• '18 '17 '16 '11 Moderator

    I used quotes because I am referring to the morons working for the national news networks, and not for real investment firms.

    How long have I heard all the doomspeak about the markets being bad.  About how we should divest ourselves of the dollar and run to the Yen or the Euro!

    Well, I decided to run the numbers.  From 2001 to today, in Quicken for my stocks and holdings.

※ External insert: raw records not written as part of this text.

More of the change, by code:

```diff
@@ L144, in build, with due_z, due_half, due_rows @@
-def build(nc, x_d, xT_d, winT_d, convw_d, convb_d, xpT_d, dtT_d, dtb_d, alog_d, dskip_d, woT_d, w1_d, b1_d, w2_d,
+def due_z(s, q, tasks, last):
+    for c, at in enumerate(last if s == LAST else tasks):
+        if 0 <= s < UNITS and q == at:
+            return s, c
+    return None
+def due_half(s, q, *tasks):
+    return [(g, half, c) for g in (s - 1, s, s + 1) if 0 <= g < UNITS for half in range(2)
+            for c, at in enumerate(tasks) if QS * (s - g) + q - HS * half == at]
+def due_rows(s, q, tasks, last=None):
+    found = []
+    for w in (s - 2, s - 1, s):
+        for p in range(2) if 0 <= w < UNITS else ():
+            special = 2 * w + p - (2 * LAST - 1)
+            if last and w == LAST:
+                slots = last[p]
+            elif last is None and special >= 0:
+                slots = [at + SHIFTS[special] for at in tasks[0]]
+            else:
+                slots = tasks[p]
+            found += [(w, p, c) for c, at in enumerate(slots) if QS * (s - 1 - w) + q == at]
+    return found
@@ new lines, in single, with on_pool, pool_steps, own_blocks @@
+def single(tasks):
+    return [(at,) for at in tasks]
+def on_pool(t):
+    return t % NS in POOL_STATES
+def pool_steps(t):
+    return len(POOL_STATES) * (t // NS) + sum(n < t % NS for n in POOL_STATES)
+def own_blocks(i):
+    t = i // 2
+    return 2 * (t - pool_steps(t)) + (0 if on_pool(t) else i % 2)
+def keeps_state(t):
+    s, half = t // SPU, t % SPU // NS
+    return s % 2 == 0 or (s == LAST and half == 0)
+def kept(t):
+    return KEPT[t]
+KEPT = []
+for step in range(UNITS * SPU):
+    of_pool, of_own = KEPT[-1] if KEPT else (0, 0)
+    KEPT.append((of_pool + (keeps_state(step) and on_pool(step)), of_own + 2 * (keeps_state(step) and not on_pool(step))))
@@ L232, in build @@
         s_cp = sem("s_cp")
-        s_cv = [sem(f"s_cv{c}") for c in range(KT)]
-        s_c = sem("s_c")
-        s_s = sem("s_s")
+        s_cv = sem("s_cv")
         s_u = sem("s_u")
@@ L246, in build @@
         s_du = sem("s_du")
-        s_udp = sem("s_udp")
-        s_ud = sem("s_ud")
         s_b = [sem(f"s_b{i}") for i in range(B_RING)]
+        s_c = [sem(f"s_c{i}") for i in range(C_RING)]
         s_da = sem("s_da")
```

    Gold, considered very conservative investment since it is worth something in every culture: 300% increase in value.  Very nice.
    Oil: 700% increase in value!!!
    Hearing Aids: 1050% increase in value!!!
    Ethanol: 800% increase in value!
    Aluminum/Recycling: 250% increase in value!

    None of my investments have been down for any significant period of time.  Either I am the worlds best investor or maybe the market isn’t as bad as it is being portrayed?  BTW, I am surprised by my hearing aid investment, since I put money in a penny stock and expected to lose it all.  Glad I didnt!  Gold was supposed to be my safety net, but it appears I should have just put that into other things (bummer since a majority of my investments were moved to gold just before the dot.com bust of 2000.)

    What do you like to invest in?  Let’s keep it on investments and not in politics.

    What do you guys think about pawn shops?  hearing aids? Oil?  Gold?  Cars?  Coffee?  tea?  etc?  What is your hot item?  Do you like a specific company?

    For instance, a few of my companies suck.  Johnson and Johnson has been a dog for a while.  Walgreens too.  But in the long run I hope they stabilize the potential losses.

  • '18 '17 '16 '11 Moderator

    I should mention, some of those were penny stocks now worth Dollars.  But that’s not really all that relevant.  Some of them were $70 stocks worth more (some less, briefly) too.  Percentage is what i’m looking at.  You don’t buy a mortgage on the $$$ of the loan as much as the % of the loan.

  • I have done very well in the Pacific Rim.

    With China’s continued economic growth (despite the bad toothpaste and lead coated toys), and the fact that their currency is pegged to the dollar keeps those investments pretty stable…  it means that it is only the stock type risk instead of also adding currency exchange fluctuations.

    I have also done well with small and mid caps.  Blue Chips have been pretty flat, and penny stocks tend to be a bit problematic with the large number of “pump and dump” schemes that have been going on in recent years.

  • '18 '17 '16 '11 Moderator

    None of my investments are in China.  I have some in Germany and England, but those are mostly mutual funds and I’m not counting those as actual “stocks” because I don’t control what they invest in.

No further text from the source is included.